Posted on September 5, 2017 at 12:51
Prof. Padir was recently able to acquire a new robot for our lab, one he called Frasier. I have no idea how he was able to come up with such a fantastic acronym, but he says he was inspired by the TV series, Frasier, since that’s how he learned English when he first arrived to the states. Frasier is Toyota Research Institute’s (TRI) home research platform which they call Human Support Robot (HSR). The robot is leased for free but in exchange, our lab has to compete in the Robocup@Home Domestic Service Platform League (DSPL). This league was made solely for teams who have the HSR robot and our lab was 1 of 5 other labs chosen from nationwide. Our team was the smallest of all consisting of Prof. Padir, Tarik Kelestemur, a PhD student, and me.
Prior to receiving the robot, we went over to California to receive formal training from TRI and meet the other teams who received a robot. It was an awesome three days meeting with fellow roboticists from all over the USA and TRI had a goal of cultivating a robotics/HSR community.
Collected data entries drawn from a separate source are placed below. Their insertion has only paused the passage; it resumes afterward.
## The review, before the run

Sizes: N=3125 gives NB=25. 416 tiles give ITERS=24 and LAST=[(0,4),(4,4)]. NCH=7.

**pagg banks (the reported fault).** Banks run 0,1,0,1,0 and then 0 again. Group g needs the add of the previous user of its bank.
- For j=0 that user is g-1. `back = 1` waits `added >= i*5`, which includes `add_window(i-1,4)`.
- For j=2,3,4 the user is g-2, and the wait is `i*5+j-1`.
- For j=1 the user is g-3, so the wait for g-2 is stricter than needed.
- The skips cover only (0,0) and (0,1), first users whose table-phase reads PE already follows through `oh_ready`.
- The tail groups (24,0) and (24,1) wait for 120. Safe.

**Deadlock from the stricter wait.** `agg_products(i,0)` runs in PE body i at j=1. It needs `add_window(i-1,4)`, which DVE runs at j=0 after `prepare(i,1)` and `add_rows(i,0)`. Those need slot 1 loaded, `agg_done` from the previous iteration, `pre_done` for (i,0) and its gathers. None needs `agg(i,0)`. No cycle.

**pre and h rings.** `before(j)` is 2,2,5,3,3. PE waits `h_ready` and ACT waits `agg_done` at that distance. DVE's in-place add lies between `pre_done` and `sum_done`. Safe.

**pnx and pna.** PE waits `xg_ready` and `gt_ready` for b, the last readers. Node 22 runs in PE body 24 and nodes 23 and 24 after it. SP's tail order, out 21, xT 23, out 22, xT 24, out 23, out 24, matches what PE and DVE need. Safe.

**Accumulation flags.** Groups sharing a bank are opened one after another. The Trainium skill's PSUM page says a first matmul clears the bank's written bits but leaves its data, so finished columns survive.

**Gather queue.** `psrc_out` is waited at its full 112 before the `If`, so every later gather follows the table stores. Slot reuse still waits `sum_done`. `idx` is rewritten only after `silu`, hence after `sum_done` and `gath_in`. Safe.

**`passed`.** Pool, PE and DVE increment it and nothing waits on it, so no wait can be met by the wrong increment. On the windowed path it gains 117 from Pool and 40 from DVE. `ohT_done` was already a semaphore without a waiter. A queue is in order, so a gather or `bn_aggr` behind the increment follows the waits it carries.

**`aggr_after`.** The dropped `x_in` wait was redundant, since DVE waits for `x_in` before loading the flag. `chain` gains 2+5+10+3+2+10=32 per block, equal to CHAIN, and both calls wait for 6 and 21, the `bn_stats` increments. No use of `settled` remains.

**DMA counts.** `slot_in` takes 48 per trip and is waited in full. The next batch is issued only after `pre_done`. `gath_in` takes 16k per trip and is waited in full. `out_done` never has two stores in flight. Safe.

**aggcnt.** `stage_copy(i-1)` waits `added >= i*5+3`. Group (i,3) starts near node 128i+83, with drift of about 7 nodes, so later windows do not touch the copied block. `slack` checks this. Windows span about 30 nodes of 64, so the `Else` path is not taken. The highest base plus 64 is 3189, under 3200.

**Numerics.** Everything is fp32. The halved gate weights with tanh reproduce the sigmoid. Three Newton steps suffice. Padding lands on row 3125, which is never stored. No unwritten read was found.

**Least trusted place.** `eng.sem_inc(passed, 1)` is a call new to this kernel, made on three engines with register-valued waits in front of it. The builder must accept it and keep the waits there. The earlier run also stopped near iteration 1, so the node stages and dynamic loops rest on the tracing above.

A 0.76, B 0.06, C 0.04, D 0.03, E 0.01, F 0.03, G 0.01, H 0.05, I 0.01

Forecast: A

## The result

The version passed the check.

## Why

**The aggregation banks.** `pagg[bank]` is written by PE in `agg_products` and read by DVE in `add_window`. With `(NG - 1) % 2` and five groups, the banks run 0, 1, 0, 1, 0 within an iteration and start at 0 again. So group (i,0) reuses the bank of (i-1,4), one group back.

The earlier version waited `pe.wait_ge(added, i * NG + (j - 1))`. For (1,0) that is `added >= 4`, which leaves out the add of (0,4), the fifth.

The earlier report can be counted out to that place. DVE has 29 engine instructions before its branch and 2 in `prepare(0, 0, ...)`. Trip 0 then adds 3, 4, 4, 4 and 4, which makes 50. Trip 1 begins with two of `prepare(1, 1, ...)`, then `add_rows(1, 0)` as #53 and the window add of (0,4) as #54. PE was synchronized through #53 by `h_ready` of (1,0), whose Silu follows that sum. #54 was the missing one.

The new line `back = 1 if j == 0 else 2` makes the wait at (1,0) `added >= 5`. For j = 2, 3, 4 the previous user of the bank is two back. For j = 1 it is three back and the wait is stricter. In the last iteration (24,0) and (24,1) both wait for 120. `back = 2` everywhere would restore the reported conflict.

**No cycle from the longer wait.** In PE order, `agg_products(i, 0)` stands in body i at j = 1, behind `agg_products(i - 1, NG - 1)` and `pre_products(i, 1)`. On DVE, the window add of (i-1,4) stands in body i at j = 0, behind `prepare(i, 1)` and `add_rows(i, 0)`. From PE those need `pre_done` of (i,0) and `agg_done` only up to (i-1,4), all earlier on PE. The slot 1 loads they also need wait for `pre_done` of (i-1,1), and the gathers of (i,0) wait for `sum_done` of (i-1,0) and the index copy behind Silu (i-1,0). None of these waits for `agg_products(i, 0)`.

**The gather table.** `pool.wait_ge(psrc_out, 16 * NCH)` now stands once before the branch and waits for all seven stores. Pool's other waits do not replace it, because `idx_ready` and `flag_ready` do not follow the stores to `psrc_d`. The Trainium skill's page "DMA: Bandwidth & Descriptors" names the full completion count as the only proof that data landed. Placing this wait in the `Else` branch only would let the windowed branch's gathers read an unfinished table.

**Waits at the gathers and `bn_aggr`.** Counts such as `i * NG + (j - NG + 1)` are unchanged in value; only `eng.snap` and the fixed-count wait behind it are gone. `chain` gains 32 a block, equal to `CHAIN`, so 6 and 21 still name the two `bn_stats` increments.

We attended the first “Bits & Bots” meeting, an informal gathering of roboticists in the Bay Area hosted by TRI. It was a great experience and I got to meet Tully and some of the founders of ROS along with other high profile individuals!
Part of our training was a hackathon using the robot. We ‘hacked’ Google’s speech-to-text and Facebook’s Wit.ai NLP platform to get a speech module working. Tarik created a grasping framework to pick up cups and we threw both those together. There wasn’t much of a success but it laid the ground work for our approach to Robocup in Nagoya, where I decided to focus on the speech & person recognition task and Tarik the storing groceries task.
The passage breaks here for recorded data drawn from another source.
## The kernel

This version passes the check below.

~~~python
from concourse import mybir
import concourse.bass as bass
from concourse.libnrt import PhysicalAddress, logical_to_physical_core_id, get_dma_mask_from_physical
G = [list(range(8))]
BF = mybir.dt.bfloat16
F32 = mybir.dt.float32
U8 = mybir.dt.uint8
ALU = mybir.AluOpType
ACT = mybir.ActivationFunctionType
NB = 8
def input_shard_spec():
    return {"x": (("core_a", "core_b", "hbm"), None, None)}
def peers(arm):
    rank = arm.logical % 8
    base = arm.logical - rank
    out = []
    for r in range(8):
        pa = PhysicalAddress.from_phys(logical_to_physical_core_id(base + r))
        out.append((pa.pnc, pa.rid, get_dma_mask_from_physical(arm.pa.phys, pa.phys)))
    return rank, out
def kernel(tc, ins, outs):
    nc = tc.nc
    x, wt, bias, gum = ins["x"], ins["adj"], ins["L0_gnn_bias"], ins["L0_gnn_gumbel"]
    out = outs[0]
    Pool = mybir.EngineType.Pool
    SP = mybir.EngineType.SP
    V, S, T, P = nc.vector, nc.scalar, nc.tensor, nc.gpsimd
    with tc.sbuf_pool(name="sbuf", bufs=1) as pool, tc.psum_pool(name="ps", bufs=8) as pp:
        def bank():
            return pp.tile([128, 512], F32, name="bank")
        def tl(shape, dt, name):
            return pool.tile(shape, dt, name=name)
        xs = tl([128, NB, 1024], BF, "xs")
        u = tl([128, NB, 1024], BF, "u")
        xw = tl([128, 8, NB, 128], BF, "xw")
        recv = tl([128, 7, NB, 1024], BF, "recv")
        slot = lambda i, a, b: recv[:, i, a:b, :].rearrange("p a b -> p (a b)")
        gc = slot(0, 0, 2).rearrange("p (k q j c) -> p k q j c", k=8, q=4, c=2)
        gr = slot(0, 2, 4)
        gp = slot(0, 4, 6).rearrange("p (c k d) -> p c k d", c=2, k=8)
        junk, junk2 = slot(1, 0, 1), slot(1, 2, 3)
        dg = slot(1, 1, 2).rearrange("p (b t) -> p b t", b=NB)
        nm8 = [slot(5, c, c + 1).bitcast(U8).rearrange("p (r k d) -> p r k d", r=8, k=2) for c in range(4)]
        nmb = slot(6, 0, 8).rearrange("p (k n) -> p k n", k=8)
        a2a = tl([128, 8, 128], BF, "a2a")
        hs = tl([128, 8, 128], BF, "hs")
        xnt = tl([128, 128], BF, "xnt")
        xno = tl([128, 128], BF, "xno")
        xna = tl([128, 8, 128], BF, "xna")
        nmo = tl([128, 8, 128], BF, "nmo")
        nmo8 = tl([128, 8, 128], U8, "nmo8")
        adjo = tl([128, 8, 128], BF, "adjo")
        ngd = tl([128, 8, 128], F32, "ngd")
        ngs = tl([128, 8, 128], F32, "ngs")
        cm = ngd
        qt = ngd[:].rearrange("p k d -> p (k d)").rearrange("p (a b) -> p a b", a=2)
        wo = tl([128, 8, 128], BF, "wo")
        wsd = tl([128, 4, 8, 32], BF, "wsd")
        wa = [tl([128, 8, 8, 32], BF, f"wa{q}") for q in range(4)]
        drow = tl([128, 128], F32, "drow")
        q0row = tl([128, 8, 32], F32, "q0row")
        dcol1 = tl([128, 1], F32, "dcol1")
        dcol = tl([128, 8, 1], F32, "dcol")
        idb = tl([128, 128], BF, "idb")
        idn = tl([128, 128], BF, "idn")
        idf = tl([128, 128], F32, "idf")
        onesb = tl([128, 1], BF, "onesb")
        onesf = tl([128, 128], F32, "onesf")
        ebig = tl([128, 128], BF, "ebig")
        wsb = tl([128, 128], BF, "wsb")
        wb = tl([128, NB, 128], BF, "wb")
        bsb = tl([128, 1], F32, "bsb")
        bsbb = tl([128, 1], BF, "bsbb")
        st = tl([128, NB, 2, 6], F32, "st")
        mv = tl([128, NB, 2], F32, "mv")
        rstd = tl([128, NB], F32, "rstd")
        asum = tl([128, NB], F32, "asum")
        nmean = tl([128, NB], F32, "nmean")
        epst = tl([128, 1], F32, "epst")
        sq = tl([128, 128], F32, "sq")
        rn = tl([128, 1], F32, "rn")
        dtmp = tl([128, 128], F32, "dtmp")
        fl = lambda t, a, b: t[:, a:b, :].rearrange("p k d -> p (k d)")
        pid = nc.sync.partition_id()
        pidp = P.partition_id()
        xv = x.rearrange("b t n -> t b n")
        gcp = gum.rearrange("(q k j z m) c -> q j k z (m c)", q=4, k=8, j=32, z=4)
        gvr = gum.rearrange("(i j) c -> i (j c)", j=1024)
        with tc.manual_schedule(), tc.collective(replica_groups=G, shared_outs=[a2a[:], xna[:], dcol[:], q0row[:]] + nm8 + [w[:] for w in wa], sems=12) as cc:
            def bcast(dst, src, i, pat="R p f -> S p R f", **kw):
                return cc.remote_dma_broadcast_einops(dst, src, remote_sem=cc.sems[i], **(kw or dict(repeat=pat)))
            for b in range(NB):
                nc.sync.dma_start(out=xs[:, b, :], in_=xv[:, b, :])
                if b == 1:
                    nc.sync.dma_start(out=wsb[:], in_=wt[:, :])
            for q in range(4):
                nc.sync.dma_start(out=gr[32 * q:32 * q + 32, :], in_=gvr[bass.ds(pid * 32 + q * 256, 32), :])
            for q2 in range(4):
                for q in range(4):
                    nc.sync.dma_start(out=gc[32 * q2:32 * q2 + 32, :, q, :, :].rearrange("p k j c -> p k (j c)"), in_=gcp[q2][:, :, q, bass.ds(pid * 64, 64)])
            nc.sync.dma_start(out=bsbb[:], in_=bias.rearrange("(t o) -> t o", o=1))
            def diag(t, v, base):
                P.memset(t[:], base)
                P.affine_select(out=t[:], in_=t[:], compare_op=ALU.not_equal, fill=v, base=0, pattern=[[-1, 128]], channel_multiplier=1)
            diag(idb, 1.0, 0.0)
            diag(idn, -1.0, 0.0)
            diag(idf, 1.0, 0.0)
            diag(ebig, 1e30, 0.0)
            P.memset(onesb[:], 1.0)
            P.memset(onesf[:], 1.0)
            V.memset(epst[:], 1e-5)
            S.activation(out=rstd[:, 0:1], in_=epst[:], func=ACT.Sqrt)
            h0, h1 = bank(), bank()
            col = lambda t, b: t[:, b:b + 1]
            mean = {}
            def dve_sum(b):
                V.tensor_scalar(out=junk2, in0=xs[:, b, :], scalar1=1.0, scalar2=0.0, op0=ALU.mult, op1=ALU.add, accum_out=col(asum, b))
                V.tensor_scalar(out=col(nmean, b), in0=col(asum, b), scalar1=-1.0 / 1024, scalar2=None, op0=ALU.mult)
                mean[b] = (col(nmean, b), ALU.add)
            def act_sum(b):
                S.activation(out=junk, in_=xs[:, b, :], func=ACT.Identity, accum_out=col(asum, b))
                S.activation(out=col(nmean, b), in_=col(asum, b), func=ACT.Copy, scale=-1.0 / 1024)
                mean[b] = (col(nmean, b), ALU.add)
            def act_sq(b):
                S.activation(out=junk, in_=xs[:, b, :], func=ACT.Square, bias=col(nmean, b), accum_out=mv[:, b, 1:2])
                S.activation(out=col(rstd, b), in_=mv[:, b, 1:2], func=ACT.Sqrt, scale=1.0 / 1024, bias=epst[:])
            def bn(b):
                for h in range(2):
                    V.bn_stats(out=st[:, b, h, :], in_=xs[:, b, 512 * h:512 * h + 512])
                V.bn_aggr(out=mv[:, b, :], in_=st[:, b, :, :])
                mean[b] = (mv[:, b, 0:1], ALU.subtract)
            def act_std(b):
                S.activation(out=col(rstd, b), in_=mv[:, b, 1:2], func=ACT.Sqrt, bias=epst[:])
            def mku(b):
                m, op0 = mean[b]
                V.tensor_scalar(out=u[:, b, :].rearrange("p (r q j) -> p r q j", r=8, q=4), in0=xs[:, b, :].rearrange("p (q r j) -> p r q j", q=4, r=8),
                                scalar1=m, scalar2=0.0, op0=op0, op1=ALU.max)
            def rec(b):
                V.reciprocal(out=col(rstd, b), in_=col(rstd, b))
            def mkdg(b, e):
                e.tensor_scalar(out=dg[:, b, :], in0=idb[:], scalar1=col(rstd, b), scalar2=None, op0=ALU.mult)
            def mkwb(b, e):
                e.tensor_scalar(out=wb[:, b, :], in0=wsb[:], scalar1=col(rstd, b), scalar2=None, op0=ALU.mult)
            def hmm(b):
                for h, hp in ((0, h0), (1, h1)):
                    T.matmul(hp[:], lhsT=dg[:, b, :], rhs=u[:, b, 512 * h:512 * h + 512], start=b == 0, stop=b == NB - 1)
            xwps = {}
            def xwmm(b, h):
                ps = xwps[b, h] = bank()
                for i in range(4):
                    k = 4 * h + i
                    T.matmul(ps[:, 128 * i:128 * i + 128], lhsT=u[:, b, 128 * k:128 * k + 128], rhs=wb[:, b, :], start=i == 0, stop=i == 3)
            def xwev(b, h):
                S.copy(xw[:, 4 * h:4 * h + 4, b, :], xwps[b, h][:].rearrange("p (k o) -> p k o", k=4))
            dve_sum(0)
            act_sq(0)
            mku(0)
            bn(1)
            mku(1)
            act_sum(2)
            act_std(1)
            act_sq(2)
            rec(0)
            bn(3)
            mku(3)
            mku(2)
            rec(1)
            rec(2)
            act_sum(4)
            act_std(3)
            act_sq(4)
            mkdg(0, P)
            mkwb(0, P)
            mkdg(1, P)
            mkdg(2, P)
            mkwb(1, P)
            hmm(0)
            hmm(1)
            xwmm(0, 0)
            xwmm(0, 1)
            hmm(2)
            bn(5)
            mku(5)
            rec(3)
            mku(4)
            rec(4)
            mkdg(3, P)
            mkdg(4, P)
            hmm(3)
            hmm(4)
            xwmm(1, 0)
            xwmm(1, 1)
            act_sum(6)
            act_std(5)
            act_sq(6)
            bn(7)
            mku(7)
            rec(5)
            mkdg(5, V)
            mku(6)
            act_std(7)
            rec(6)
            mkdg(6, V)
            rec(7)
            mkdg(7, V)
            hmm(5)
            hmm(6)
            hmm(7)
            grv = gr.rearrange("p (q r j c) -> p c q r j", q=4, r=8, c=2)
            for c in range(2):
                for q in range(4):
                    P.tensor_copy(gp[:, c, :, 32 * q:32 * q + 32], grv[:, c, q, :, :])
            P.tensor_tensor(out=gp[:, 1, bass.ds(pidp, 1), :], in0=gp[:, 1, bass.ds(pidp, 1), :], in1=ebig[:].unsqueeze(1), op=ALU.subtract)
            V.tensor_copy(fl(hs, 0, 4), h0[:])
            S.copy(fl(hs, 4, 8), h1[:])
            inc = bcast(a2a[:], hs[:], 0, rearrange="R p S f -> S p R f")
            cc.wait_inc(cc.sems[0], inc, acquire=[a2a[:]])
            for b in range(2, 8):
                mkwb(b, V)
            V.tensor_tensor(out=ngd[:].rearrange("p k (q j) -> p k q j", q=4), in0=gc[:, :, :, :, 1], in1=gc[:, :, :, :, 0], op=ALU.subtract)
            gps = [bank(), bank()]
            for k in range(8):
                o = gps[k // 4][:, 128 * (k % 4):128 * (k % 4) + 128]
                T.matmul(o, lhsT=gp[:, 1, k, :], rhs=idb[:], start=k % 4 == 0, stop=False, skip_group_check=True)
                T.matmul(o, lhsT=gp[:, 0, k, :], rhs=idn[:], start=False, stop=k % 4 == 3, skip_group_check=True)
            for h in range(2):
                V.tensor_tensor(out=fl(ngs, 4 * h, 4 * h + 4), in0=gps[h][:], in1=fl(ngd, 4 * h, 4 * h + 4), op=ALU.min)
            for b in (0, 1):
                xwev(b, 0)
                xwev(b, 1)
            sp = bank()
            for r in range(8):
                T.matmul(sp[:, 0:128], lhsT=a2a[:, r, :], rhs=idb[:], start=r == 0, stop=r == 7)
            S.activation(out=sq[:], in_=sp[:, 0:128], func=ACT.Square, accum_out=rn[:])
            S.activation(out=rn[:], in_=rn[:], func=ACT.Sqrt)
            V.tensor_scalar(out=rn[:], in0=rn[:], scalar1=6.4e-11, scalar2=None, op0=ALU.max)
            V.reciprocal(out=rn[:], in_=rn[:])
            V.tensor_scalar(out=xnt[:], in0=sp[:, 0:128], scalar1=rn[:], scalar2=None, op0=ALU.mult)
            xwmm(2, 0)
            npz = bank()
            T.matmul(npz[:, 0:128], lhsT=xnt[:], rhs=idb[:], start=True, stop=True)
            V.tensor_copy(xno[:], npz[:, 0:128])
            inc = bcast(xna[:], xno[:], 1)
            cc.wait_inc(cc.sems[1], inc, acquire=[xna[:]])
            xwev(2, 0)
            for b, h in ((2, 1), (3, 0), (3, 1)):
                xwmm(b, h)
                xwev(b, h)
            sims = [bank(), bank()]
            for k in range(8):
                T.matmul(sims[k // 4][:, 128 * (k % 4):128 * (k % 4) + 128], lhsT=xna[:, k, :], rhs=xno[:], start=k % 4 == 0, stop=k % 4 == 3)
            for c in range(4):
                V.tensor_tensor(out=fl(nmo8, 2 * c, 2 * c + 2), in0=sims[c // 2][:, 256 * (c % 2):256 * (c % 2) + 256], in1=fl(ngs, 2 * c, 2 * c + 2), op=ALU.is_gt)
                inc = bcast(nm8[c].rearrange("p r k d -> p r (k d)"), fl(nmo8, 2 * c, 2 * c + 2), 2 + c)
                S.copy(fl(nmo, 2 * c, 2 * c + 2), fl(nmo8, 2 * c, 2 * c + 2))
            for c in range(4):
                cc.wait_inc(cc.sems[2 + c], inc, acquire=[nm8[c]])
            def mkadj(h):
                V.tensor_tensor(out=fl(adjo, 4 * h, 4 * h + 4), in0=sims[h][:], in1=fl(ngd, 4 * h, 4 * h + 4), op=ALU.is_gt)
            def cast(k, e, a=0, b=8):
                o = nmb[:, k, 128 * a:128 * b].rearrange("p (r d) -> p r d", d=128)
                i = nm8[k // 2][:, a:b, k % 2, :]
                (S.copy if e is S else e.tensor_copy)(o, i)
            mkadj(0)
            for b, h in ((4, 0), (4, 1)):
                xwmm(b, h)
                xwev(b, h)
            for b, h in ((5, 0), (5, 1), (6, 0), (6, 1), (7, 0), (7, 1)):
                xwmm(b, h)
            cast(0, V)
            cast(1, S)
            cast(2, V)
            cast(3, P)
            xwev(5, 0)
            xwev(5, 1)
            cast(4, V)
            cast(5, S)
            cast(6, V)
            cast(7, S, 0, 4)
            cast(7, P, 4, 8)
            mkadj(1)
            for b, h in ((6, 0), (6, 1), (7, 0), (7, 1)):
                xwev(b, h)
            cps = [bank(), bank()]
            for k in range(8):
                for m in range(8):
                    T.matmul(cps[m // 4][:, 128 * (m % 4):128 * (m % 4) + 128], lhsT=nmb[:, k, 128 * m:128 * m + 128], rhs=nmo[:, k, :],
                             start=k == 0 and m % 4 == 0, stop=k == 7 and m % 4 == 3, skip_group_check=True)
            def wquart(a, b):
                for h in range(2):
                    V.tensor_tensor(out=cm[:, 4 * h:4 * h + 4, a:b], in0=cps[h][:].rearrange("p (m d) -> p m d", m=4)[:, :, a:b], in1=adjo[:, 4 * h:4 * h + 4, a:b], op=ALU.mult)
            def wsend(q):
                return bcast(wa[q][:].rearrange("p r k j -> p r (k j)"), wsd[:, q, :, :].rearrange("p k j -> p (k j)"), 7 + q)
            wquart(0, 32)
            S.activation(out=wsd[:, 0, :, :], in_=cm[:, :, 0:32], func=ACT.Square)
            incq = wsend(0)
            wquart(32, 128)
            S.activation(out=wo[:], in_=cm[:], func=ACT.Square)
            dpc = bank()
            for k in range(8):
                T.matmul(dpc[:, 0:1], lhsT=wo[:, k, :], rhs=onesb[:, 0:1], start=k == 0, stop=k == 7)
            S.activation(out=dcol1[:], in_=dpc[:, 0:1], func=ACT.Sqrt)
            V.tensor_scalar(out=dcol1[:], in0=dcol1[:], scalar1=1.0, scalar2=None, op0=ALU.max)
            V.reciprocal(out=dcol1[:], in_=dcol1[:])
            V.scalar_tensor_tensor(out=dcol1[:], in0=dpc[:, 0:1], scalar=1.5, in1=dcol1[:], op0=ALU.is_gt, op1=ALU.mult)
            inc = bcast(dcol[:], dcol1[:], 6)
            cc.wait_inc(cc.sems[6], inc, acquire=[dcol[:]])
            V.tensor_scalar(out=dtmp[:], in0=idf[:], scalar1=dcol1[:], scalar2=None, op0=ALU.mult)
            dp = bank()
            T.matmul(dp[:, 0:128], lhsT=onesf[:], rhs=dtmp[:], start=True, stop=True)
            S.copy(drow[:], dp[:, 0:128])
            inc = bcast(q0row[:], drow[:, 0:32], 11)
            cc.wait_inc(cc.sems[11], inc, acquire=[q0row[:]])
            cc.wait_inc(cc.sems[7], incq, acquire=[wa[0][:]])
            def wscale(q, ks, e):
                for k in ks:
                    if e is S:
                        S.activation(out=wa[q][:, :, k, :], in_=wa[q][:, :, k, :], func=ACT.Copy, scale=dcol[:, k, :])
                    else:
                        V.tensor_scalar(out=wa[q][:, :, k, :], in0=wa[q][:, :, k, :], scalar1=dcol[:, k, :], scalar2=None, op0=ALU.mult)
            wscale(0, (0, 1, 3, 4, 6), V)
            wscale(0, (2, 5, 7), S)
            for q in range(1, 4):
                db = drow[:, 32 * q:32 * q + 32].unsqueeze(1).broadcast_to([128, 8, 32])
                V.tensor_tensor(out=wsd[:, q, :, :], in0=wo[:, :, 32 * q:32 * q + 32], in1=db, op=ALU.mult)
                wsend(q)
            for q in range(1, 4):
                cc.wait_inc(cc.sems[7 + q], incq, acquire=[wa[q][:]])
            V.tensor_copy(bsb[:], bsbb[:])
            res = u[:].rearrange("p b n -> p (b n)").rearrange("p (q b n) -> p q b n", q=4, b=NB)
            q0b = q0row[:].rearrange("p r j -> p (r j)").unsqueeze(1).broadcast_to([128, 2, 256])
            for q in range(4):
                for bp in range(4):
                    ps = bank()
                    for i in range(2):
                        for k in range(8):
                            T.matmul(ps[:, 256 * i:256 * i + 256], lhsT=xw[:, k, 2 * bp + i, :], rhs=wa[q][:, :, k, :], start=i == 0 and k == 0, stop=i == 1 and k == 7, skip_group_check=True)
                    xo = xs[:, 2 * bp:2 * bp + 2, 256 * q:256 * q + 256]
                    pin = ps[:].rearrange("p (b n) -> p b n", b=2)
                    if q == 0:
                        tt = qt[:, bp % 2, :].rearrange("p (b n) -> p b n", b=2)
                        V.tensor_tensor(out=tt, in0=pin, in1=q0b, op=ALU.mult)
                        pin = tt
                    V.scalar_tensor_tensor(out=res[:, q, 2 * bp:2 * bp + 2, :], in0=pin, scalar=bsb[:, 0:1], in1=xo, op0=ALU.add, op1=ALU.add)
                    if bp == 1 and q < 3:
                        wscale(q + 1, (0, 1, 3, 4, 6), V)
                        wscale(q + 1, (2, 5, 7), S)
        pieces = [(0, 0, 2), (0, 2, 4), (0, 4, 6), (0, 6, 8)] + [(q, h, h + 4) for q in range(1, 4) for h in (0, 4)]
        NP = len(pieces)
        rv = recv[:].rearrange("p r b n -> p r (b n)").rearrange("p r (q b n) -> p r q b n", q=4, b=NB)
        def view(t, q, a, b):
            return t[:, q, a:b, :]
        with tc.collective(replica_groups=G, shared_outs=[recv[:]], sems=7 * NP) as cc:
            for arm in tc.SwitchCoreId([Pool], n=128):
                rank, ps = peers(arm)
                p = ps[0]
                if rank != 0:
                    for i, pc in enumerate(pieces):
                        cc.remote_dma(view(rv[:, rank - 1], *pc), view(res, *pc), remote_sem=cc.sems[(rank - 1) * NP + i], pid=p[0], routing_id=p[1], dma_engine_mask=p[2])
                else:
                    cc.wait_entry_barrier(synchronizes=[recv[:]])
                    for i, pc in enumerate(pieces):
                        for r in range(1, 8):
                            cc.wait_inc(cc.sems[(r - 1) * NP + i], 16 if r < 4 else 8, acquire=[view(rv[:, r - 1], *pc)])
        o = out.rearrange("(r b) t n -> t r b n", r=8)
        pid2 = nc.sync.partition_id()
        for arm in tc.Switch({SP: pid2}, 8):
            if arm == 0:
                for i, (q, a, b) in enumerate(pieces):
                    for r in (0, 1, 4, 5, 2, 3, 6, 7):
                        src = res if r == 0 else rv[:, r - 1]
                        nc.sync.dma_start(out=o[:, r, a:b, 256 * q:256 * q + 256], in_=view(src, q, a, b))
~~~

After a month or so of dabbling with NLP APIs to find which one would be of most use, I settled on Google’s Dialogflow since it was actively maintained and reliable and allowed me to send audio for analysis. Everything worked well and we had a great speech framework. Our issue was cross-module communication - we had no formal method of having the speech module communicate with grasping communicate with navigation communicate with recognition…
Since we had limited time, our solution was one big file with a bunch of functions each tailored to a specific request, whether it was a service call or publishing a message. This worked well but obviously was not maintainable for future use. For Robocup@Home2018, we used state machines and behavior trees, but thats for another post. We tested everything on the robot and were ready to go…! only to find out that we won’t be getting a specialized mic on the arena. This is a big assumption in our implementation since we were relying on using a professional mic as an audio input as HSR’s mic was lacking at best and that’s putting it mildly. The result was HSR attempting to hear the committee operator say a command then not recognizing it properly and then recognizing its own speech.
The result was 0 points in speech & person recognition, but at least we got points for the storing groceries task thanks to Tarik! On the bright side, it gave us time to explore Japan since we didn’t make it to the next stage.
Nevertheless, this was an important experience as it laid the framework for our success next year in Robocup@Home 2018.